‘Rewilding’ makes it sound positive and trendy. ‘Glamping’ is the next thing that springs to mind. On our farm in deepest France it was simply logical; the inevitable outcome of poor land, low prices, and dearth of labour. Indeed, scarcity of inhabitants. The French term for abandoned land, or fringe hand never brough into cultivation, is ‘friche’. We had lots, once either grazed or even ploughed, since then just neglected as scrub invaded. Parts were rocky, other parts inclined to bog. There were open spaces where purple orchids made an appearance and impenetrable tangles of blackthorn and bramble and incipient hornbeam and oak. ‘Bramble nurses oak’ was almost a local saying.
My antique Massey Ferguson could, noisily, clear paths – backwards. I would raise the ‘girobroyeur’ , the hydraulic shredder, to about waist height, set the heavy spinning blade going, and back into the tangle with a crash, juddering and sending torn branches flying. Then I would do it again, with the contraption a fraction lower. A few ear-shattering passes like this and a rough track, full of snags, appeared. The midges appeared with it, or, worse, clouds of the tiny insects called aoutats (relating them, I suppose, to August; they appear after harvest). Aoutats are the larvae of a spider, but whereas the spider does no harm, its larvae get under your skin – in every sense. Once a cloud of them bit me all over, most maddening when they invaded the palms of my hands. Thunder bugs, thrips, ticks; I’m no entomologist or arachnologist. I simply say don’t stint on the geranium oil.
My tracks enabled me to explore parts of the farm that no one had bothered with for decades. You could tell how long by the height of the trees – on their way to becoming the eventual forest. Birch is always one of the pioneer trees, but some of our land was so dry and acid that even birches stalled and died. Here and there a juniper struggled through the undergrowth.
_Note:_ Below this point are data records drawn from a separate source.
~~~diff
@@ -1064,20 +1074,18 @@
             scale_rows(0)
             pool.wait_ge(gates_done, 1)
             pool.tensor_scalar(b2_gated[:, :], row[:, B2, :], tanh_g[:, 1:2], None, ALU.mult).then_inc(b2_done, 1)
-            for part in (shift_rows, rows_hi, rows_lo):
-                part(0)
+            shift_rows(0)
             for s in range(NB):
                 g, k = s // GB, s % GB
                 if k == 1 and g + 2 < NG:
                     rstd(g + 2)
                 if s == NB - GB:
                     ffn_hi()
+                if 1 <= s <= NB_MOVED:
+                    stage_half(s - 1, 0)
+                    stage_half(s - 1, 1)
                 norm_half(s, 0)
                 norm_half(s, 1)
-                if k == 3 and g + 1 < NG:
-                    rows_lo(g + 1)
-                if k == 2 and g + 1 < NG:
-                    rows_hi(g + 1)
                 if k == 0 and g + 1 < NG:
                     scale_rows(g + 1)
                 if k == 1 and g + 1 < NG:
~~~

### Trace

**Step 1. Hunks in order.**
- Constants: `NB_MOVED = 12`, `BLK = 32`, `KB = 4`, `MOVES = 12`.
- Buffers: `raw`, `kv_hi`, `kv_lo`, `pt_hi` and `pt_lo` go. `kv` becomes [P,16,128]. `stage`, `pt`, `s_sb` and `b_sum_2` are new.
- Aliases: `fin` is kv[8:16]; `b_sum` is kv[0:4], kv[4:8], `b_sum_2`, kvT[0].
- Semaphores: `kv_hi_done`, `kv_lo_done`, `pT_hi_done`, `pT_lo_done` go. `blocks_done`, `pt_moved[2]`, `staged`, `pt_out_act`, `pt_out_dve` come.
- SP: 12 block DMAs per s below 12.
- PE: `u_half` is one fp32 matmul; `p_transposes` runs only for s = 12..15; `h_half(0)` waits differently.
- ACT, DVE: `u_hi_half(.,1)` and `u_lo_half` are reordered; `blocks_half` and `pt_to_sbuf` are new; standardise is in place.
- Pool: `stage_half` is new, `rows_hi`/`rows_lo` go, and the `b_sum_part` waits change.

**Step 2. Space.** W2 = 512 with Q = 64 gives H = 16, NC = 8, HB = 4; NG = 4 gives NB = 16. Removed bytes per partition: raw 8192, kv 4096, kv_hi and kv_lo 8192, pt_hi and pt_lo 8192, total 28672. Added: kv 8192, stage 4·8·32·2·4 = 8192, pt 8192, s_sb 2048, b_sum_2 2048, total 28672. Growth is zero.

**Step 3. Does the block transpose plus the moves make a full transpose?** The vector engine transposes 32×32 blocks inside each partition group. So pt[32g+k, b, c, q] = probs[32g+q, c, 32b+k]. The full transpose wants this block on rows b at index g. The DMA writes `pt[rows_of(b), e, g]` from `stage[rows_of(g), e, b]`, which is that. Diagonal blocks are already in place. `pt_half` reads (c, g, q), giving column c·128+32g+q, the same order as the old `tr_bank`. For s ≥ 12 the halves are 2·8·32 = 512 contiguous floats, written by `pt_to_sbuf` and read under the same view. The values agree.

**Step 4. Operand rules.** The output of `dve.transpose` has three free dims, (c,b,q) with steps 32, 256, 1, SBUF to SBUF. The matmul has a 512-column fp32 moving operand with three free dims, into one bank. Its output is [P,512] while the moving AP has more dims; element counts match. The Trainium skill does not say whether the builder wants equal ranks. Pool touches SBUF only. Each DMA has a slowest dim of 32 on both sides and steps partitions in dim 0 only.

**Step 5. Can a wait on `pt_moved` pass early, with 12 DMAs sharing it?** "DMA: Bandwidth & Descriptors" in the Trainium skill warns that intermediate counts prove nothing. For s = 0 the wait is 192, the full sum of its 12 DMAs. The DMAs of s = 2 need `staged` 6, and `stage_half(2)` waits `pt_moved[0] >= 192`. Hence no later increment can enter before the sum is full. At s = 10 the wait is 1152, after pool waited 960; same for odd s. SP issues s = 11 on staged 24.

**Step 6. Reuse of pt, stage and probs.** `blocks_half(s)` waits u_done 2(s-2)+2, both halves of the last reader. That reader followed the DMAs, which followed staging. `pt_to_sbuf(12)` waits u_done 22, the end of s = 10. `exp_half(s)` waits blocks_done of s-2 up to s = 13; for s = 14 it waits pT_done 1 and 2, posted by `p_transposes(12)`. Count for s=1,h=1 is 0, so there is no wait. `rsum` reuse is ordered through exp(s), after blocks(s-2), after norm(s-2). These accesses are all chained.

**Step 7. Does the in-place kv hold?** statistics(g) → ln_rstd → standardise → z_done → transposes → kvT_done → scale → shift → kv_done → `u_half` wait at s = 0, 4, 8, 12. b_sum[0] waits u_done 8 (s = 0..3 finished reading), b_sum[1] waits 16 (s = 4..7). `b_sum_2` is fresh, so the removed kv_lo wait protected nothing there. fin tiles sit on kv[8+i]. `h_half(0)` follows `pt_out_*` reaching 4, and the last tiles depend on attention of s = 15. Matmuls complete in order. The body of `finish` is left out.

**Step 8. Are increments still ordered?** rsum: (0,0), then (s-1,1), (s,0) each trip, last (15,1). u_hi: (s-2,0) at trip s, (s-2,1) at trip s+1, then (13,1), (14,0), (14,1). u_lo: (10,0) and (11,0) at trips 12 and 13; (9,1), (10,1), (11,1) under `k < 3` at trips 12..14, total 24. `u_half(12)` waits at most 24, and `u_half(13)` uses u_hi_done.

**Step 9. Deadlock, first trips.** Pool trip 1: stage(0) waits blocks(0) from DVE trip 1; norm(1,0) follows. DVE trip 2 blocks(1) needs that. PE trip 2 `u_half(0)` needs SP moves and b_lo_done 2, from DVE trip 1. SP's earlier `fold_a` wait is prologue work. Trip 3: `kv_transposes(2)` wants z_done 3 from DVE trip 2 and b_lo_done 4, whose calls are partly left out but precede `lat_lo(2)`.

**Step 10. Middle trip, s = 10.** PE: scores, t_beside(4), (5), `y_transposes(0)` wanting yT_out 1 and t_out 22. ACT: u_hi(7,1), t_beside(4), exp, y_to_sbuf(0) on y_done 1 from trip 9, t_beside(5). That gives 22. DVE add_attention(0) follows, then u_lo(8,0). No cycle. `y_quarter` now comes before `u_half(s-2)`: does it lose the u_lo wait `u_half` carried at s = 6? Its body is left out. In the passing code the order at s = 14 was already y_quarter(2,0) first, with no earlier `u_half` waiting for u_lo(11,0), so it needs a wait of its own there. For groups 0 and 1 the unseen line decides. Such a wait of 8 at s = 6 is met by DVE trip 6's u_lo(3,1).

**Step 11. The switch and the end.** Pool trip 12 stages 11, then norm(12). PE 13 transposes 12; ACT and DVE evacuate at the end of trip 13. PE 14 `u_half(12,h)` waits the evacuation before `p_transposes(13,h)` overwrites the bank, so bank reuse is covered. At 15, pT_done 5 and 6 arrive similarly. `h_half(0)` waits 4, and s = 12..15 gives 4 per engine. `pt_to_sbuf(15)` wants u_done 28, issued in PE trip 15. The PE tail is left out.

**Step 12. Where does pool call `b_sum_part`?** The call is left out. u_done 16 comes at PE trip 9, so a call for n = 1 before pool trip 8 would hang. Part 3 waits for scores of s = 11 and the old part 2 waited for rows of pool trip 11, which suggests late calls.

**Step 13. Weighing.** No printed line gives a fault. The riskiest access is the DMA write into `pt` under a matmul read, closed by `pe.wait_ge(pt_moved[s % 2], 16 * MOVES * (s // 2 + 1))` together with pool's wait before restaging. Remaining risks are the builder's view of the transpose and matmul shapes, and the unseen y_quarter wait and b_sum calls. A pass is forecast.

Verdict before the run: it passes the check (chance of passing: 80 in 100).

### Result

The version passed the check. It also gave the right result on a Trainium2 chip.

Hornbeam and oak were the first species to become seriously established, along with wild service tree, Sorbus torminalis, which grew even in the driest and darkest conditions, regardless, it seems, of soil acidity off the chart.
Foresters showed me their patient way of converting friche to woodland; a question of watching the canopy, at whatever height, year after year,and cutting out anything that competed for the light with something more desirable. Most often it was hornbeam, at twenty or even thirty feet, blocking the light from a slender oak. They felled the hornbeams (whose coppice would probably survive to grow several new stems, unless the ubiquitous deer munched it first.). The oak, released, would go on for another century or so to become a valuable tree and parent of many more.
The coulter? The Duke of Burgundy in Shakespeare’s Henry V laments his war-torn land. ‘Nothing teems but hateful docks, rough thistles, kecksies, burrs….while that the coulter rusts that should deracinate such savagery.’ Reluctant rewilding.